Überrascht hat Müller in den wenigen Tagen in Kanada mit seinem sehr guten Englisch. Auf seiner Vorstellung am Donnerstag zeigte er sich in der Fremdsprache ebenso schlagfertig, wie man es bei seinen Sprüchen aus Deutschland kennt. Hat Müller für seinen Schritt über den großen Teich bei seinem Englisch noch mal nachgeholfen? „Es ist Schul-Englisch“, klärt Müller auf. Er habe sich zwar im Laufe der Jahre ein wenig weitergebildet, aber zufrieden sei er mit seinem Englisch noch nicht ganz.

„Ich habe schon noch einen sehr begrenzten Wortschatz“, sagt Müller: „Das Schöne im Englischen ist, dass man vieles um- und beschreiben kann.
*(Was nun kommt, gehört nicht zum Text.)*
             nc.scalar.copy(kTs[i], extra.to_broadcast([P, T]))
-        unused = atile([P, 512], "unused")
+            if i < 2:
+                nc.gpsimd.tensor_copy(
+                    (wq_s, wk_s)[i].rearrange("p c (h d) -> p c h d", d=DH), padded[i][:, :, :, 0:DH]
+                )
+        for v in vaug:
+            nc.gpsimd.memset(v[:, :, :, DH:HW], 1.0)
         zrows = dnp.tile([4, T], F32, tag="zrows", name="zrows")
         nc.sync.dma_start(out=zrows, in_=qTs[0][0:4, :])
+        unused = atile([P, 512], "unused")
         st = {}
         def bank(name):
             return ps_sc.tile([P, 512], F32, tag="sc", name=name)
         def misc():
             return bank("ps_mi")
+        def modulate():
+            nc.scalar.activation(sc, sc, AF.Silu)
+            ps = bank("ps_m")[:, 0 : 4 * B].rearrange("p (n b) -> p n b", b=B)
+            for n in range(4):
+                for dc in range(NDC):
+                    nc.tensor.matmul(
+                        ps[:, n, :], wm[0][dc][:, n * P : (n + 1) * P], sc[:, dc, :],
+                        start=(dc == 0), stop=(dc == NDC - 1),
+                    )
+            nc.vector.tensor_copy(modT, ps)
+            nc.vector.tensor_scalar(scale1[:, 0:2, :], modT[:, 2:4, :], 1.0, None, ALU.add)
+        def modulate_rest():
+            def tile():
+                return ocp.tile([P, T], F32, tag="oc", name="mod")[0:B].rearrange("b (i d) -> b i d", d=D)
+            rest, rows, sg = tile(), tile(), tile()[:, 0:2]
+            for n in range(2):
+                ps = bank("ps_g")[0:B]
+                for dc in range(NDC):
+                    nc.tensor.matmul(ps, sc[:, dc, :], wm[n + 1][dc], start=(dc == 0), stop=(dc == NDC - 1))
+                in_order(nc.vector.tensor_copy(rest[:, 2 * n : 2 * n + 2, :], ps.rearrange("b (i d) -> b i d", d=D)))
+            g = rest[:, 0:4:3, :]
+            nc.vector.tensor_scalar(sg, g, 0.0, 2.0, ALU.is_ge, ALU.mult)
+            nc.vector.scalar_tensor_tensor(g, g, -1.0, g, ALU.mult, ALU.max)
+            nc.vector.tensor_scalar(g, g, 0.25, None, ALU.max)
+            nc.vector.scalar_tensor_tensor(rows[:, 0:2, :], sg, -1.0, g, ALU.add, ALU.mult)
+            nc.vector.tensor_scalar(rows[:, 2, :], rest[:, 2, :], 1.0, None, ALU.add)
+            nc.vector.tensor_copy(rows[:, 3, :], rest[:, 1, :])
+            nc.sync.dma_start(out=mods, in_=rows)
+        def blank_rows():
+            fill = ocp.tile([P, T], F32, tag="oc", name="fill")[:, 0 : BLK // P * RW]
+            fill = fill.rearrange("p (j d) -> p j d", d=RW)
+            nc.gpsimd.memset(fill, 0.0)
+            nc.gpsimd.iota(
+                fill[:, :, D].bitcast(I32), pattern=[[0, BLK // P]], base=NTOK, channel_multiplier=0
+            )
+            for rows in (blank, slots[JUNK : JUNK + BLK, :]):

Das heißt, man kann die gleichen Wörter, immer wieder verwenden. Aber da möchte ich schon noch was drauflegen.“

Bundesliga zum Frühstück

Müller führt nun in Kanada nach 17 Jahren FC Bayern sein eigenes Leben in einer eigenen Liga. Seinen Herzensklub wird er trotz der Distanz und des Zeitunterschieds nicht ganz aus den Augen lassen.

„Ich bin ein Kind der Bundesliga und werde sie natürlich weiterverfolgen, auch wenn das eher beim Frühstück sein wird“, versichert der 13-malige Deutsche Meister. Es gibt aber noch einen anderen Grund, warum Müller vor dem Fernseher hängen wird, wenn nach kanadischer Zeit samstags um 6.30 Uhr die Bundesliga angepfiffen wird. „Ich spiele mit einer größeren Gruppe ,Kickbase Fantasy Manager‘, da muss ich natürlich up-to-date bleiben“, schmunzelt Müller und verrät: „Ich bin in diesem Jahr ja Titelverteidiger.“

Der Artikel wurde für das Sport-Kompetenzcenter (WELT, „Bild“, „Sport Bild“) erstellt und zuerst in der „Bild“ veröffentlicht.